He later went on to head the iron and steel branch of the
War Production Board during World War II, as well as to a
seat on the New York Federal Reserve Bank.
The family had homes in Sharon, Conn., and Manhattan, and
summered at Southampton. By her midteens, Phyllis was
regularly getting her photo in the New York Times as a
bright young star on the social scene. In 1941, the year she
was presented to society, the Times noted that debut parties
were smaller owing to the large number of men in military
service. Wartime restrictions notwithstanding, Adams's debut
was a stunning affair at the St. Regis Roof, reported in
full in the Times, with the debutante receiving guests
"before a bower of southern smilax and woodwardia ferns,"

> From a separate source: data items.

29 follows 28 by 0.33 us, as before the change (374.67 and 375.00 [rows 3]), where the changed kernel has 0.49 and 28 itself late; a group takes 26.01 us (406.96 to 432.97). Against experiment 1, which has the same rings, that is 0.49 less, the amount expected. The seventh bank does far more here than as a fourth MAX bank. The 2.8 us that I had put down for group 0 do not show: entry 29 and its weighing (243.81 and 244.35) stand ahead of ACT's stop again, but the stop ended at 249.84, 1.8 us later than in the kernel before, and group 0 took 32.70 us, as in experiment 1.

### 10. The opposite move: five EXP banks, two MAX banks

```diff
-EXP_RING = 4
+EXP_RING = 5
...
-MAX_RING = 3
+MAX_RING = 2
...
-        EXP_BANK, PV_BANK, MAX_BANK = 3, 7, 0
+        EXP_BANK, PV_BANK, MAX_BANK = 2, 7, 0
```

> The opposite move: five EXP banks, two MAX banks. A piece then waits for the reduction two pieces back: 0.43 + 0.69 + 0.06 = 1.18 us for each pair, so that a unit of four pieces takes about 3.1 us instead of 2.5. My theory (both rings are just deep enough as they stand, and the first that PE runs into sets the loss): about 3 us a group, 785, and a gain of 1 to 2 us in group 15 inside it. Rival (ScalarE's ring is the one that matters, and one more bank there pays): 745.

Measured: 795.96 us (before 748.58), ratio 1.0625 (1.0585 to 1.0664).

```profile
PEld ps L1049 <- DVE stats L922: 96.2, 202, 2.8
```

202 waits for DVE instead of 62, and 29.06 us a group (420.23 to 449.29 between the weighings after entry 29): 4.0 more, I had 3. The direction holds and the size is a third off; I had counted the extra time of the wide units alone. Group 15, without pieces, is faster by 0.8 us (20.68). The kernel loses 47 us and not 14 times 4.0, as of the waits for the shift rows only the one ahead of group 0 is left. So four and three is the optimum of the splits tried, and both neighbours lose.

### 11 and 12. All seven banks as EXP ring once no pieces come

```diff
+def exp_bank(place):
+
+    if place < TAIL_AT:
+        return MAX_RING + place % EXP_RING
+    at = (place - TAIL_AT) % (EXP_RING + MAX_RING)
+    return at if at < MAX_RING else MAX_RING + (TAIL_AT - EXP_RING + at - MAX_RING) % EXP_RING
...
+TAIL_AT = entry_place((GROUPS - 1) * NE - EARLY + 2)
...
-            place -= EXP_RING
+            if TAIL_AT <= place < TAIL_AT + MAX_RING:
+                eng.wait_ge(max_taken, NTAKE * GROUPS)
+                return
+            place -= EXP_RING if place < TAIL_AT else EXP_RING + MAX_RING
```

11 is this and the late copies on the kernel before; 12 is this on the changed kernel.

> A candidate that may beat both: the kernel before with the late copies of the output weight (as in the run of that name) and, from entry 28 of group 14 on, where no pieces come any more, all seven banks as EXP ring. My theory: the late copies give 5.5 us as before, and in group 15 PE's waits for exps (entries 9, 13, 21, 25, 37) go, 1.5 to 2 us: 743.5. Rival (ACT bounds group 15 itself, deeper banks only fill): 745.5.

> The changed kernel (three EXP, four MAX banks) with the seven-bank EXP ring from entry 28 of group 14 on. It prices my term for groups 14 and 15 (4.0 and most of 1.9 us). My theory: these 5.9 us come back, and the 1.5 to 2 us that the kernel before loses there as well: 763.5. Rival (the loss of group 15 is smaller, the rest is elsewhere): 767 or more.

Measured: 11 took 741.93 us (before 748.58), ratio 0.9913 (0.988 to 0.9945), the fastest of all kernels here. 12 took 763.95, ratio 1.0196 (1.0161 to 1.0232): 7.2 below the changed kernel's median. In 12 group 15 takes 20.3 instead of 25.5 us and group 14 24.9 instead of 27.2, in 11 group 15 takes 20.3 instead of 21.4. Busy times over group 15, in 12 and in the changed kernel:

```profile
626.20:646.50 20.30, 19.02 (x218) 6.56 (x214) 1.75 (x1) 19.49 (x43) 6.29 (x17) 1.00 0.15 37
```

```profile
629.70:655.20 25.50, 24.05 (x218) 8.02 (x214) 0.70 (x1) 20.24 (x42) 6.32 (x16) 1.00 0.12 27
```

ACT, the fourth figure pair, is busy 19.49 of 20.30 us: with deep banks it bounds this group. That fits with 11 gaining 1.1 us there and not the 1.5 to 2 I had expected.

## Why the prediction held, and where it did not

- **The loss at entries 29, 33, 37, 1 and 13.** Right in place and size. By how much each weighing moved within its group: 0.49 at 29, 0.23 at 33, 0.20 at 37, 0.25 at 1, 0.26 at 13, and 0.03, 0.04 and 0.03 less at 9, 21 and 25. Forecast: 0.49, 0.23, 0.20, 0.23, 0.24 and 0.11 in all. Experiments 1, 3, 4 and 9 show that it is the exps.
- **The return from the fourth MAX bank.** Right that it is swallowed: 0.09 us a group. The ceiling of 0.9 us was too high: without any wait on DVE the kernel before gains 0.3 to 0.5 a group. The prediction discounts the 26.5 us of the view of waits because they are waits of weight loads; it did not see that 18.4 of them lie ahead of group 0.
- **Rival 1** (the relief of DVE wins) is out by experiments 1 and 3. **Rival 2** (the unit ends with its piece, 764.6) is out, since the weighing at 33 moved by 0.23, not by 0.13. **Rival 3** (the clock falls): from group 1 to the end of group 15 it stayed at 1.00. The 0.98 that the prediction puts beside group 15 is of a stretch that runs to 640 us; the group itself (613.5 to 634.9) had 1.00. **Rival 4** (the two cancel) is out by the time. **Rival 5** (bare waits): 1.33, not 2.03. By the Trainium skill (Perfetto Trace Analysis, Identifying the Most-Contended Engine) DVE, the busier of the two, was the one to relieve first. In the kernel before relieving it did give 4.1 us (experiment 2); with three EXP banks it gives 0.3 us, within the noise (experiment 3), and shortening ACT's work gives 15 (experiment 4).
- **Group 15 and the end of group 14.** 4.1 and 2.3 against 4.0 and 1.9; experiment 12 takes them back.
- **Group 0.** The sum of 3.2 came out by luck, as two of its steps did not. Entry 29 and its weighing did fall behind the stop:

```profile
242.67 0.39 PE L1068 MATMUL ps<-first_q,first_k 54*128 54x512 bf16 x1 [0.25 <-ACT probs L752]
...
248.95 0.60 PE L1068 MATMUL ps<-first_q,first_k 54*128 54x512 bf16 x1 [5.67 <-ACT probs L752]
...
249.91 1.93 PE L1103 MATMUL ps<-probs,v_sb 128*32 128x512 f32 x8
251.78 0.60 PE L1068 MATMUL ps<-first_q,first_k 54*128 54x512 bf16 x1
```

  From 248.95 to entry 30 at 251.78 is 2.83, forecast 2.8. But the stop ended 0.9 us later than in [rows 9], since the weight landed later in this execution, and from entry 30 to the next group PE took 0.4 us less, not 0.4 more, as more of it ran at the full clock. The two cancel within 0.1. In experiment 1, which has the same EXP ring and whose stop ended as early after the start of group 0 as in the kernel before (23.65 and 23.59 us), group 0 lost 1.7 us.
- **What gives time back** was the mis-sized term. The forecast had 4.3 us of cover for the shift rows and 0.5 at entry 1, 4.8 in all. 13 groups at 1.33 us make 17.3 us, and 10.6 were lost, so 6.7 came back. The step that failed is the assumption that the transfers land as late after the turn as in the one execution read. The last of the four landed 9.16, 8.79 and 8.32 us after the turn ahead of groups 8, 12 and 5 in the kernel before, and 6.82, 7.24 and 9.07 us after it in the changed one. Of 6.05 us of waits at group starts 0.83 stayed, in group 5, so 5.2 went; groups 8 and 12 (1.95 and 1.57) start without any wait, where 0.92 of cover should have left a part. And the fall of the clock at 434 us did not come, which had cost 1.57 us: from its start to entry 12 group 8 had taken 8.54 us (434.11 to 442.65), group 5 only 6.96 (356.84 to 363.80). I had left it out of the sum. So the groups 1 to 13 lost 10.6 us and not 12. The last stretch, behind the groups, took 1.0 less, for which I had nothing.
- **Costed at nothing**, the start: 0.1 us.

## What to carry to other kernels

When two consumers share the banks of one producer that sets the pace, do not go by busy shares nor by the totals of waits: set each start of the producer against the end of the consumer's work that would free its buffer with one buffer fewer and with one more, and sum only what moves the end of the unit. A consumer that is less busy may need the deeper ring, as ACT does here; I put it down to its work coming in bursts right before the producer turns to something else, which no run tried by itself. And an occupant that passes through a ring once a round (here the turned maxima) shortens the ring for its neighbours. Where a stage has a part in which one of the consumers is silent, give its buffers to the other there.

and wearing an off the-shoulder sky-blue gown "trimmed with
small ostrich feathers tipped with silver."
Perhaps it was her participation with other future
debutantes in the "Masque of Liberty" show at the
Southampton Tercentenary Pageant the year before that gave
her the acting bug. Soon, she was appearing in summer stock
in New England, as well as pre-Broadway engagements of more
ambitious plays. Later, she went on a USO tour in a
production of Noël Coward's "Blithe Spirit."
In 1944, she wed Alexander Kirkland, a well-known New
York stage actor, writer, and director. Kirkland was also
the former husband of the ecdysiast Gypsy Rose Lee. As
reported the next day in the Los Angeles Times, Lee bore him
a son on the very day he and Adams were wed. Adams and
Kirkland had a daughter, but were amicably divorced in 1950.
The event was reported, as were all her marital
transactions, in Walter Winchell's Voice of Broadway column.
In 1955, she was married to the set designer George Jenkins.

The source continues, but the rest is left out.